The Importance of Algorithms
(2014-10-26)
When making the omnicolor images, my reference point has been the time necessary to make a 1920x1080 image. The first implementation took about five hours. By the end, the same size image took twenty seconds to generate.
By profiling, one particular function took the vast majority of the runtime. Recall from the previous post that the images are generated by repeatedly choose a pixel, then selecting the closest unused color to the neighbors of the pixel. It is this selection that takes the longest amount of time.
My initial implementation was a naive linear search. I had two million colors, one of which must be the closest. Therefore, I calculated the distance from my desired color to each color in the palette. The color with the shortest distance was used.
This worked, and was able to produce very nice-looking images. However, it took quite a bit of computer time to do so, especially as I scaled to larger images. The image below is the first wallpaper sized image that I made, taking about 5 hours for the program to run.
Now, for a one-time program, 5 hours of runtime isn’t that bad. But I wanted to be able to tweak parameters, then see the results, then tweak again. With that in mind, 5 hours would be horrendous. Therefore, optimizing the code.
When working on optimizations, I found it helpful to think geometrically. A color has three values, for the red, blue, and green brightnesses. These can be visualized as x, y, and z coordinates.
If I had one-dimensional points, I would use some binary search tree to find the closest point. However, this assumes that the search space is well-ordered. In one dimension, the concept of “greater than” means something. In more than one dimension, it no longer does, as, for example, neither (3,6) nor (4,5) is greater than the other.
There is still some structure that can be exploited. While points cannot be greater or less than each other, their magnitudes can. If I keep the colors sorted according to magnitude, I can start my search at points located close to the desired magnitude.
A diagram of this method is shown below, for two dimensions. The blue points are the existing color palette, and the red point is the desired point. The gray band is the region that has been search so far.
All points outside the gray band must be at least as far as the thickness of the band. Therefore, if I find a blue point that is closer to the red point than the thickness of the band, I can avoid checking any points outside the band, since they are guaranteed to be farther away. I still need to check against every point within the band, but that is a drastic reduction from checking against every point.
This reduced my search space from three dimensions down to two, since I was effectively searching along the boundary of a sphere. The complexity was effectively reduced from $\mathcal{O}(n)$ to $\mathcal{O}(n^{2/3})$ in the best case scenario. This improved the runtime of the program from 5 hours to about 20 minutes.
This was much better, but still not as fast as I would like. A google search ended up finding that this was a common problem, with some standard solutions. The most common solution was to build a kd-tree, which has $\mathcal{O}(\log n)$.
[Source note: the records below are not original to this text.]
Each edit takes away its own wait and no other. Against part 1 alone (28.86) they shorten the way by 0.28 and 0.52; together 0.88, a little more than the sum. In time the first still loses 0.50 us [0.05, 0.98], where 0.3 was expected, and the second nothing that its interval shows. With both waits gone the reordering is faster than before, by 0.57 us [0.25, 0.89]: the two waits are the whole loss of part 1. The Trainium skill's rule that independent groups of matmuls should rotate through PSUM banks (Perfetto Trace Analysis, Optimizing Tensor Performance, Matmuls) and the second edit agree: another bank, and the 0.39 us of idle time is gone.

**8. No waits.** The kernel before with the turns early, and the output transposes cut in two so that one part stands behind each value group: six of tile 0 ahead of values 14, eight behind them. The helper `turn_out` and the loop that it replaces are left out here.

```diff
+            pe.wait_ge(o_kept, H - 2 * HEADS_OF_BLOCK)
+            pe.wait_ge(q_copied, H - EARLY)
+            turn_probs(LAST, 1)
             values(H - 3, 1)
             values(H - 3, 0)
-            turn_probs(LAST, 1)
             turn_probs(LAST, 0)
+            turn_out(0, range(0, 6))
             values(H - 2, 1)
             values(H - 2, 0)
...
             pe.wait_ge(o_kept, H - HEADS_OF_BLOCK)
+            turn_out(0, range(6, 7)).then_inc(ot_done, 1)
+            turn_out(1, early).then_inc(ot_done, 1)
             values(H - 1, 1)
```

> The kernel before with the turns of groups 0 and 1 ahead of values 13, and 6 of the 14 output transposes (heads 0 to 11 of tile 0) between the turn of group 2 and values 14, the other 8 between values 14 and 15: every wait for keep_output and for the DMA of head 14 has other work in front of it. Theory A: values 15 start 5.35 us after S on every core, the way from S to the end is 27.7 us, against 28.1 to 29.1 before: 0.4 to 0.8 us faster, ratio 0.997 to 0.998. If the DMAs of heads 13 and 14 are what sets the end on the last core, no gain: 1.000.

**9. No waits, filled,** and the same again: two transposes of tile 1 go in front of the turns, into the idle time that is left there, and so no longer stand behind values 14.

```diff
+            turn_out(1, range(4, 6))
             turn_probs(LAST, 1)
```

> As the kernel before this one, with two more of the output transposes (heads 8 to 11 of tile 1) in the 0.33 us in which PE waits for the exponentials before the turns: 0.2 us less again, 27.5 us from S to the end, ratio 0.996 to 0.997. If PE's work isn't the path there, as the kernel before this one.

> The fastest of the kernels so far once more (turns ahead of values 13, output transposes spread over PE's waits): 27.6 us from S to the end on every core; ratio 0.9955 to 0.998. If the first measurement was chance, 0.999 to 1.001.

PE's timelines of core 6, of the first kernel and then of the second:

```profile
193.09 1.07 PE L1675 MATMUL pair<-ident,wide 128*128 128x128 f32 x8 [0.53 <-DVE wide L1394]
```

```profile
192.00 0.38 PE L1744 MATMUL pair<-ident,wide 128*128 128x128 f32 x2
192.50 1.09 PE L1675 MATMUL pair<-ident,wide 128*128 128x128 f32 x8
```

After implementing a kd-tree, the run times were reduced to about 90 seconds. At this point, it became a matter of small optimizations, which are summarized in the table below.
Time | Change |
---|---|
93 sec | Base |
71 sec | Replacing std::shared_ptr with std::unique_ptr , C-style |
27 sec | Doing a linear search after reducing to 50 points |
22 sec | Avoiding sqrt by tracking dist^2 instead of dist |
The shared_ptr
s were originally used for ease of implementation,
and were slowly taken out entirely.
They allow for more flexibility, but have additional costs for runtime checks.
Wherever appropriate, I replaced them with unique_ptr
s,
occasionally using C-style pointers for internal checks.
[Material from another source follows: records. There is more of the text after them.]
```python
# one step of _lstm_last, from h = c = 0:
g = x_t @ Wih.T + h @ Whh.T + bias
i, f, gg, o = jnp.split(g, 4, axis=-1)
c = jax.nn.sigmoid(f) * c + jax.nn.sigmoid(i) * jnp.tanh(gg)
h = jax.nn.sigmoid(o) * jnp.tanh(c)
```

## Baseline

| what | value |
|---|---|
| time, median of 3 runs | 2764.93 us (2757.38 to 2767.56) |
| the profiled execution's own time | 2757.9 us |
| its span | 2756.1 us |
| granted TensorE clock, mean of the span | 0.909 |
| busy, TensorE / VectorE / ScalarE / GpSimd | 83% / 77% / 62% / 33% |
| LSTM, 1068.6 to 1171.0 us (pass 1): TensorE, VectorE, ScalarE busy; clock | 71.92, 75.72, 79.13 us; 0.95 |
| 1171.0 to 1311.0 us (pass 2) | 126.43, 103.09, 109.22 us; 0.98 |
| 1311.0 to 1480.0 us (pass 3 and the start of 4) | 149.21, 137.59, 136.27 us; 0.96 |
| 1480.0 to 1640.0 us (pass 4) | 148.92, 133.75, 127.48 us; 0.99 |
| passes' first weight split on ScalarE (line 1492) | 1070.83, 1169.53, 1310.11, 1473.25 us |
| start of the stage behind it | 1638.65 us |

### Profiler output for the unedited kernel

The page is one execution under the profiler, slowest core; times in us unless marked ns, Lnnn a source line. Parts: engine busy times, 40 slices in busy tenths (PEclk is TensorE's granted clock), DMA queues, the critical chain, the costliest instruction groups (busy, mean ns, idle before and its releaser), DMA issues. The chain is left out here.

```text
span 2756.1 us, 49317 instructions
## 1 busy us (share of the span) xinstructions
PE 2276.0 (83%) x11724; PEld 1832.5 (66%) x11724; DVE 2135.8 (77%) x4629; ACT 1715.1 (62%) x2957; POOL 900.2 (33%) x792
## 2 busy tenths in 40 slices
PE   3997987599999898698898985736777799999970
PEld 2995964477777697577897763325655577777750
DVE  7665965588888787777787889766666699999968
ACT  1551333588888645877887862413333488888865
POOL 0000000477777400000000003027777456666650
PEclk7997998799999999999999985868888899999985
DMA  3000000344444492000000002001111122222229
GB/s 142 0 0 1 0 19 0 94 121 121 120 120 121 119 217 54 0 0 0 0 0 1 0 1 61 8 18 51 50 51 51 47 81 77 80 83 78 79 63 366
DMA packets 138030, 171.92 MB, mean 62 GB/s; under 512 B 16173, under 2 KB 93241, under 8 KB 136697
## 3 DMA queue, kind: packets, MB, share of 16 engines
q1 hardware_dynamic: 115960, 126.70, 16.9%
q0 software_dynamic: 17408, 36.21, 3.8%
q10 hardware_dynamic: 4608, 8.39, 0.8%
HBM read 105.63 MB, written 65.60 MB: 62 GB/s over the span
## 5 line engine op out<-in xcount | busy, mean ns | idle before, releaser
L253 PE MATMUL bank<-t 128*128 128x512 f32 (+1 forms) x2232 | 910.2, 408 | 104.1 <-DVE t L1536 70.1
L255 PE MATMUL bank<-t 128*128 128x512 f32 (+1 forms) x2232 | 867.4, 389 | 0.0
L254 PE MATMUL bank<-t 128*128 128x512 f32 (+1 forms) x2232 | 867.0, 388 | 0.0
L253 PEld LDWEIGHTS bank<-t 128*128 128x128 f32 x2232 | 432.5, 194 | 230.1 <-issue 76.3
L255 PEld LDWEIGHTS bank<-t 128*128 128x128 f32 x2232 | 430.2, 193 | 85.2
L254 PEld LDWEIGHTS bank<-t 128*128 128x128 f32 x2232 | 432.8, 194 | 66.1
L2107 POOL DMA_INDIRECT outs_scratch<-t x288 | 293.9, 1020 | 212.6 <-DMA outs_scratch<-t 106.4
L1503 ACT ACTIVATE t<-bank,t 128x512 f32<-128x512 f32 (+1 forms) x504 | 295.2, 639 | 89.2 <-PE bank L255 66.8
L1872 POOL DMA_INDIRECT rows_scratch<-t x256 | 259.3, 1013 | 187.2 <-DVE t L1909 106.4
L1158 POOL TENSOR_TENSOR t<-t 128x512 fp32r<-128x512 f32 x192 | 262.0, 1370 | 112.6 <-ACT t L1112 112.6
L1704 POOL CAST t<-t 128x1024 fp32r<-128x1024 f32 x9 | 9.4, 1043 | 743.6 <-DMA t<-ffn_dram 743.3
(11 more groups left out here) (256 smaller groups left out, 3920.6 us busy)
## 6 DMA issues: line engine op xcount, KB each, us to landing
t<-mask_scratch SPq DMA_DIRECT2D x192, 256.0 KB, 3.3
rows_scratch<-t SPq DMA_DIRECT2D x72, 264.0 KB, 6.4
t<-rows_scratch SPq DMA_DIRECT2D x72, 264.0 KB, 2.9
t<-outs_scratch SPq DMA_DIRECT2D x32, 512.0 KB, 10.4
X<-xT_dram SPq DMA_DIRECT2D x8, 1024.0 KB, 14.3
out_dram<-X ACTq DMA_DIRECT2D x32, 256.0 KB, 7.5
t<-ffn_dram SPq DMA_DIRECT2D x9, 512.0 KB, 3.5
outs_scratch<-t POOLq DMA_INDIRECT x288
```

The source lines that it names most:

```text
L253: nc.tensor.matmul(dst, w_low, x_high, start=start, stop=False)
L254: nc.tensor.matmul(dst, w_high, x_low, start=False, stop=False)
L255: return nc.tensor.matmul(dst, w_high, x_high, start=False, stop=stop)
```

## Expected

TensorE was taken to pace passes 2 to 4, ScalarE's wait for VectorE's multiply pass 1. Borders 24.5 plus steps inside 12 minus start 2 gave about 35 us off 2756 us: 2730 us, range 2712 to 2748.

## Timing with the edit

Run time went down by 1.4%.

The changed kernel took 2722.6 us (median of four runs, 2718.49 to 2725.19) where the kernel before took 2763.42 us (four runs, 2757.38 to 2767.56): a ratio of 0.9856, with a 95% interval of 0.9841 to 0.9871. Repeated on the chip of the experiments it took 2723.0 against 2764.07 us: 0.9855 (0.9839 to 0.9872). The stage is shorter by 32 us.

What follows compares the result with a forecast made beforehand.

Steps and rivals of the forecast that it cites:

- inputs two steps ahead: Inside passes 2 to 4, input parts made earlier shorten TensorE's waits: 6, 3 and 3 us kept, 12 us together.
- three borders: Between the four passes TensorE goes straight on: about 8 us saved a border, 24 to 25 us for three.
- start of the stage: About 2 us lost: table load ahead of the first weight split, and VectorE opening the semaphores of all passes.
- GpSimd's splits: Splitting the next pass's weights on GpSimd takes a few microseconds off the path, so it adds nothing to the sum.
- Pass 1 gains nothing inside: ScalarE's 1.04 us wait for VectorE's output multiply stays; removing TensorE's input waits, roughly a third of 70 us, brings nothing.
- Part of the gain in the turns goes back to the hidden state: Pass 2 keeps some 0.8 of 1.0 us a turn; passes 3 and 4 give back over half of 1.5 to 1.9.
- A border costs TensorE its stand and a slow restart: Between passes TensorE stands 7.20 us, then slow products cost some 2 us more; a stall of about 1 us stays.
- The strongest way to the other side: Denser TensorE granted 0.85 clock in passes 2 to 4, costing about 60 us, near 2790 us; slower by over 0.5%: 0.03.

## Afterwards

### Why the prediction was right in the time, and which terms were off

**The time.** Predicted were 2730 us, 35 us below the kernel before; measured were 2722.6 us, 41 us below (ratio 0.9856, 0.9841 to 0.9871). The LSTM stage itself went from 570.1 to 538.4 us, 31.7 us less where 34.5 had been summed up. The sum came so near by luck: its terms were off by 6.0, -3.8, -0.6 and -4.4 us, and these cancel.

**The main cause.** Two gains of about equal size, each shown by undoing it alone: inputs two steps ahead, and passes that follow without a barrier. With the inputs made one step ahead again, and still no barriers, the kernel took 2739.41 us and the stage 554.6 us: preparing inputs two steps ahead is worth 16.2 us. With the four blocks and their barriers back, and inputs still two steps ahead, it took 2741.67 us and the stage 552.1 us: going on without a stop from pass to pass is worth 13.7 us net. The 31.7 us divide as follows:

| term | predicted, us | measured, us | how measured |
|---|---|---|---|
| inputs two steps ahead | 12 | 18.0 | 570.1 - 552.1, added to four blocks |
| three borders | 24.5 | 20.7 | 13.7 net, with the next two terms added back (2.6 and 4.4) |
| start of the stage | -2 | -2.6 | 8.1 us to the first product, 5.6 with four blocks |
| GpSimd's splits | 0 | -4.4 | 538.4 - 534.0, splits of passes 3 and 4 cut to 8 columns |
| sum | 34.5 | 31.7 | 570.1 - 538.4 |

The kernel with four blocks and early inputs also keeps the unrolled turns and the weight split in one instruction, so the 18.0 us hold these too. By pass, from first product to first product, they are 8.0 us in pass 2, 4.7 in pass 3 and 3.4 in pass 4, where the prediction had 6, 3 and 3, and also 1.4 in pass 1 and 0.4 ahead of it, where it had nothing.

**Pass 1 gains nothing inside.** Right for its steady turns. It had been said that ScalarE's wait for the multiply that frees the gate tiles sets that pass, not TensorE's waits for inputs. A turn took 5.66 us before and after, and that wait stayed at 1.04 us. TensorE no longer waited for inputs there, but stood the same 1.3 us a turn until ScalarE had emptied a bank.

The most dramatic improvement came when changing the tree structure. Initially, I recursively split space until there was only one point possible. This was changed so that space was split until there were up to fifty points in the possible region. These points were then iterated through manually to find the closest. This does require more calculations, but it offers memory access improvements. This way, fewer lookups are needed, as the entire end node can be loaded into the CPU cache.
Throughout this process, the algorithm performed the same task, just in a smarter manner. The qualitative feel of the images stayed the same, as evidenced by the new image below.
With a runtime of 22 seconds, it is now fast enough to use interactively. In the future, I intend to have the algorithm show its progress to the user as it goes, not just an image or a video output.